Arley: Maybe we aren’t the best to measure if a movie is “scary.” Only one jump scare surprised me, near the end. I wasn’t scared by the naked demon lady because that part was so fake-looking, same with the leprosy dude. They looked like rubber masks. I liked the Paul Bunyan scene, though, when he leaned down and opened his mouth. It looked cool.

Josh: …oh, really? That was the weakest part of the whole movie for me. I thought it was super goofy. But, all right, we have differing approaches to horror.

It may ultimately be one of those unfilmable books — a problematic doorstopper with lots of backstory and character development that gets cut due to time constraints. A book where every attempt at adaptation fails to encompass its full scope. A book with a cosmic turtle, a child orgy, and a giant spider. Compromises and artistic license are to be expected, even in something as long as a five-hour, two-part cinematic format.

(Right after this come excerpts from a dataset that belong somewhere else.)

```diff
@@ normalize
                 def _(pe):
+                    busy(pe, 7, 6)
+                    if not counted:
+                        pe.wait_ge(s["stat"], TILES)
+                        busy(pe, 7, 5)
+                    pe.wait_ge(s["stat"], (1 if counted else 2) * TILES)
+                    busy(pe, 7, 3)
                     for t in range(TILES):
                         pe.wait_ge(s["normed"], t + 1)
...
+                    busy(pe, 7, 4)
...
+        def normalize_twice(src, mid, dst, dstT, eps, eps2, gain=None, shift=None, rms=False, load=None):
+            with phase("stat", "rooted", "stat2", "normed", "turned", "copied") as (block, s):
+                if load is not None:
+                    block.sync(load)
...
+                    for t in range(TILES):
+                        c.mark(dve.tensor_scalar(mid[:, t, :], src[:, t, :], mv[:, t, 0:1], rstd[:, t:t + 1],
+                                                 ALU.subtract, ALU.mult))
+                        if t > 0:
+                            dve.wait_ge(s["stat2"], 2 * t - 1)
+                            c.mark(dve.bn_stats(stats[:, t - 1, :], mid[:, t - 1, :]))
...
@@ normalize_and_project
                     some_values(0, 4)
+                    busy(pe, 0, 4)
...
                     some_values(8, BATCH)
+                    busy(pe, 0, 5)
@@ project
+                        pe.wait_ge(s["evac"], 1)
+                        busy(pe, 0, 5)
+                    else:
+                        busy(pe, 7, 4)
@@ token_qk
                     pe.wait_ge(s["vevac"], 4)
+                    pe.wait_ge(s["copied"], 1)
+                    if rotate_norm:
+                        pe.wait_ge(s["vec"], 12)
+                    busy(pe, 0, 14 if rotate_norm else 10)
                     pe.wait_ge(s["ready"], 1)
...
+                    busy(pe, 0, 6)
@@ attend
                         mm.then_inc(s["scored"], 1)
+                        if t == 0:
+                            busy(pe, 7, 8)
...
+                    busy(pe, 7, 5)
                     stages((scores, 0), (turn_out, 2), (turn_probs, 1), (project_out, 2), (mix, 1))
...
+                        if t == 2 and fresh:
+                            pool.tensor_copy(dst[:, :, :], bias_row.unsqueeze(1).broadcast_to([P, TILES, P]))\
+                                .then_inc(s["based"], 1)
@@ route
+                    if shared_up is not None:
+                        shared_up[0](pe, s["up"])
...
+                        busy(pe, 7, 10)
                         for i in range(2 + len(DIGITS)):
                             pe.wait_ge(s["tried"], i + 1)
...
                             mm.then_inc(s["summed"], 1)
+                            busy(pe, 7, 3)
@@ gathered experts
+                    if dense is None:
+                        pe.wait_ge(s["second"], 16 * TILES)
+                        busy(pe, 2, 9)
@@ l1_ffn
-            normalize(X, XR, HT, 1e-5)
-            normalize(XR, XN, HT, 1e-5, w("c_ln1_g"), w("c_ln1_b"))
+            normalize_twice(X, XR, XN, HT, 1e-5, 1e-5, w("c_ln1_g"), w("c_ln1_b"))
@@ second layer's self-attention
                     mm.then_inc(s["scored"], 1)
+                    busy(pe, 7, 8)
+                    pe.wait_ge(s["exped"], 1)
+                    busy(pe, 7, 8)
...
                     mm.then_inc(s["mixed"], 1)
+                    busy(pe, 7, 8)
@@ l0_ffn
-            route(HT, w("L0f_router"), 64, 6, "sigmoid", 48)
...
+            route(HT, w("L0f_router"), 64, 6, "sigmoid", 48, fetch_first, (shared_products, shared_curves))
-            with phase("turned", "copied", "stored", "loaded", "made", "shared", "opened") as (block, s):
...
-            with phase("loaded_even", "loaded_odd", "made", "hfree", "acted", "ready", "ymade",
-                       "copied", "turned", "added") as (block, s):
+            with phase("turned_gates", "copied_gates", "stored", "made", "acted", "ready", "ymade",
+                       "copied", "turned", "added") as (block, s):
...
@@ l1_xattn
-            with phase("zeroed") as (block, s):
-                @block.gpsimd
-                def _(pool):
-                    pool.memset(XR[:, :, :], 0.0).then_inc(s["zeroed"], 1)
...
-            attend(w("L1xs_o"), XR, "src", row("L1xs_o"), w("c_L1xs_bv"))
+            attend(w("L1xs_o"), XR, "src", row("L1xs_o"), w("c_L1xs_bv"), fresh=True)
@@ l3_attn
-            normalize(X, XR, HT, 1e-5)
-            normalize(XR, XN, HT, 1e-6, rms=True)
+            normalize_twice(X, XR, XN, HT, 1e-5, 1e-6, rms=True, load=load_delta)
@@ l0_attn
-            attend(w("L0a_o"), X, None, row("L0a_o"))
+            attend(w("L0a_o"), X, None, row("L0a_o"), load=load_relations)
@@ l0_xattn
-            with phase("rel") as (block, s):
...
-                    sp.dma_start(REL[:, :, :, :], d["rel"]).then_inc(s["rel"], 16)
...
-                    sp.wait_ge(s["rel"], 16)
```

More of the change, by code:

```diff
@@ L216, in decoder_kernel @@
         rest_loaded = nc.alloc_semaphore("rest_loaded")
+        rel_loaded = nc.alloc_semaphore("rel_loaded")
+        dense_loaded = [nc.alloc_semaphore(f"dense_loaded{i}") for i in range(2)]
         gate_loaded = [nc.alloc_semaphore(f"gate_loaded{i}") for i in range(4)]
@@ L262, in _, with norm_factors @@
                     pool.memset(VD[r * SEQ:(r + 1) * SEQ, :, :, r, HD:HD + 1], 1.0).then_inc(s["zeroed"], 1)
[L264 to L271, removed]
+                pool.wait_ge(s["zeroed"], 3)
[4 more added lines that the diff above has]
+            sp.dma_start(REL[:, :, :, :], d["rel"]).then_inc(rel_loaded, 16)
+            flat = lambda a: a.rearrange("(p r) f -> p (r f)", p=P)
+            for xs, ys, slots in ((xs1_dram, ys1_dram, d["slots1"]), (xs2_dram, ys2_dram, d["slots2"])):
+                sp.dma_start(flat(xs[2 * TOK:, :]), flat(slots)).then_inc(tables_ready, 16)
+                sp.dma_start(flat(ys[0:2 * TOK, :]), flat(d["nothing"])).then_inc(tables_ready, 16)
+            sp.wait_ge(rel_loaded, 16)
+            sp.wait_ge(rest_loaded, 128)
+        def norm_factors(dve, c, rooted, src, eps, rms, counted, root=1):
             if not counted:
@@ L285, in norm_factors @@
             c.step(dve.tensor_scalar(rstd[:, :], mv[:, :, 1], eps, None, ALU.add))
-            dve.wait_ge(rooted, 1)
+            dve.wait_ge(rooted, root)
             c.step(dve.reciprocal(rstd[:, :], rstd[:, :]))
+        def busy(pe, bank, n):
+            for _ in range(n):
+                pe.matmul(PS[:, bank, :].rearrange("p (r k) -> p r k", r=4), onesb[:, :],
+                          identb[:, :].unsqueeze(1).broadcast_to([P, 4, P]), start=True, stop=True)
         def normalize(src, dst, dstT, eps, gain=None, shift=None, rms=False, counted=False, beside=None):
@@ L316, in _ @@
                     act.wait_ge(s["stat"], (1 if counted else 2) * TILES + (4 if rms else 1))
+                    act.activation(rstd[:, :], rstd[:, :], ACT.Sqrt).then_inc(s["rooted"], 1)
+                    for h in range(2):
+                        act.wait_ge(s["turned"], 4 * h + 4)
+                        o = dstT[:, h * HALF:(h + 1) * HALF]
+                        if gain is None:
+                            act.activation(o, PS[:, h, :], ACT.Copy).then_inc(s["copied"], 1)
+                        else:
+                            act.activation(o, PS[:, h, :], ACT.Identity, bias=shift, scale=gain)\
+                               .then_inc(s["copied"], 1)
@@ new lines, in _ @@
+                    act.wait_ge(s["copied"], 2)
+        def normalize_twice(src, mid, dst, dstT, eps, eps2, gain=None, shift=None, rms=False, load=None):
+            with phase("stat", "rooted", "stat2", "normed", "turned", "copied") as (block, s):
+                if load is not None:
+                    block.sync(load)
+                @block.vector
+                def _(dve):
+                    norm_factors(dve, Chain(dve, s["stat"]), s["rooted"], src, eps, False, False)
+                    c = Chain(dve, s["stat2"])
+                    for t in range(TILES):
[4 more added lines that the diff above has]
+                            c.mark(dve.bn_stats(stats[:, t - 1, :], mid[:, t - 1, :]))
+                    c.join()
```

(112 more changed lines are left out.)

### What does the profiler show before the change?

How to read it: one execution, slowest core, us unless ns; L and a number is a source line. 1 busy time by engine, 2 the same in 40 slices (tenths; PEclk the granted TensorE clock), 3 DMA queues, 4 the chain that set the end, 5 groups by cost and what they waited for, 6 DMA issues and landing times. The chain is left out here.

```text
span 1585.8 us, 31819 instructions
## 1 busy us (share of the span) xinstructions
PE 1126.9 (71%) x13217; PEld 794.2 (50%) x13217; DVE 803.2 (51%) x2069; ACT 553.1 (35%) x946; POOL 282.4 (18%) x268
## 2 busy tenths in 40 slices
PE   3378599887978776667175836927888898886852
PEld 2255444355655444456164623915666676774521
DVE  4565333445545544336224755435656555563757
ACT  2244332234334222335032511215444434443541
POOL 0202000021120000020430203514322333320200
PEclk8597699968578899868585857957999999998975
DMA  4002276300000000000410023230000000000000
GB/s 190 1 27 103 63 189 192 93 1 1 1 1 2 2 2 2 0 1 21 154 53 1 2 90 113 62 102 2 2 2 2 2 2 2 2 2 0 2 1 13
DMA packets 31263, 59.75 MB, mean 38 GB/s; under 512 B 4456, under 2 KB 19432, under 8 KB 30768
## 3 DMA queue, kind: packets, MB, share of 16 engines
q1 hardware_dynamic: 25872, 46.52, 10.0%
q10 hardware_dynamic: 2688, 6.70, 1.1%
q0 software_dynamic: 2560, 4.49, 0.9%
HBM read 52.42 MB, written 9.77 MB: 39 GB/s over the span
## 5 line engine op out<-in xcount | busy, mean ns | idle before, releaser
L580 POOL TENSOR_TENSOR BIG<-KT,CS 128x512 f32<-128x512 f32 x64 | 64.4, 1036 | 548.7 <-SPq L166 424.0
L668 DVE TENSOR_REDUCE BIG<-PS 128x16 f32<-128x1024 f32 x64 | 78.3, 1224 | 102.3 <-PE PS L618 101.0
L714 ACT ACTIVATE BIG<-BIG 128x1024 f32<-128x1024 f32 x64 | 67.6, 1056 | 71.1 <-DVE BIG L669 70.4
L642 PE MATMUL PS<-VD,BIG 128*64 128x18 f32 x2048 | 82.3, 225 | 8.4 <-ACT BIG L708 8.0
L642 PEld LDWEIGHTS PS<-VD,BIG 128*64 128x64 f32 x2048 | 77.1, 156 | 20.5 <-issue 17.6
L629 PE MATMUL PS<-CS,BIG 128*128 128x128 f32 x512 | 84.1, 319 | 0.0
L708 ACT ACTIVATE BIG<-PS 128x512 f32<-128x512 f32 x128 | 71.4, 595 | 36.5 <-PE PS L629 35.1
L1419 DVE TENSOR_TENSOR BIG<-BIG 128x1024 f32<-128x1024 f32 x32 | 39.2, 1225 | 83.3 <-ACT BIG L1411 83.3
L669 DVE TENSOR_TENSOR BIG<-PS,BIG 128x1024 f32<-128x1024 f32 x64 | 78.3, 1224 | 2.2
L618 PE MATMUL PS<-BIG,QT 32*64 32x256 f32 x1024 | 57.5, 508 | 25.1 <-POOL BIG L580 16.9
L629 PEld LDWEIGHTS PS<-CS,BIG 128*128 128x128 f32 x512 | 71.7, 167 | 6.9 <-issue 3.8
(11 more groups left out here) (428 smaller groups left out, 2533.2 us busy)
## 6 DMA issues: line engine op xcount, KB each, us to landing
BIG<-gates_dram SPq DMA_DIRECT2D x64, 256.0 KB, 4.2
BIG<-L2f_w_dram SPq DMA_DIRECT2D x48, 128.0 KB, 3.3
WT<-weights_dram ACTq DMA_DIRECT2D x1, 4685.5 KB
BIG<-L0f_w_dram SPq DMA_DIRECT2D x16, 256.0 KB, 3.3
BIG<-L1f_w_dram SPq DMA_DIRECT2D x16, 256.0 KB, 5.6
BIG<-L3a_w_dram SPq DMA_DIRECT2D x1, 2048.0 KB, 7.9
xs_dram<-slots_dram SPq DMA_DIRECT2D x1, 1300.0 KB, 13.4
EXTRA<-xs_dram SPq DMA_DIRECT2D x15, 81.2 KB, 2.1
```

Like its source material, the movie’s plot is a mess, filled with flimsy motivations and arbitrary rules, a lot of filler thrown in so that the Losers don’t have to go fight the monster right away. Instead of going straight to the sewer where they fought It in the previous chapter, they kick about town in a series of barely tenable quests, seemingly just to draw things out into a three hour movie. The fragmented storytelling still manages to pull the viewer along because, as each character faces their individual fears, it starts to resemble an episodic monster-of-the-week TV show, with all of the associated thrills.

Josh: I was way more entertained by this one than the 2017 It because they did such a good job of building tension and providing the “scare” over and over; even if you knew what the scare was going to be and when it was going to happen, it was a constant hook. A catch and release.

Arley: [Doppler effect.] But yeah, none of this makes any bit of sense. What is It eating? Fear or children? Both? Why? Everything comes across as random — despite some of the big adult themes that are present, at its core this is a YA plot. And it’s that particular kind of YA plot with less rigor for internal consistency, etc. but a lot of ideas instead. That’s why this movie is so hokey in parts.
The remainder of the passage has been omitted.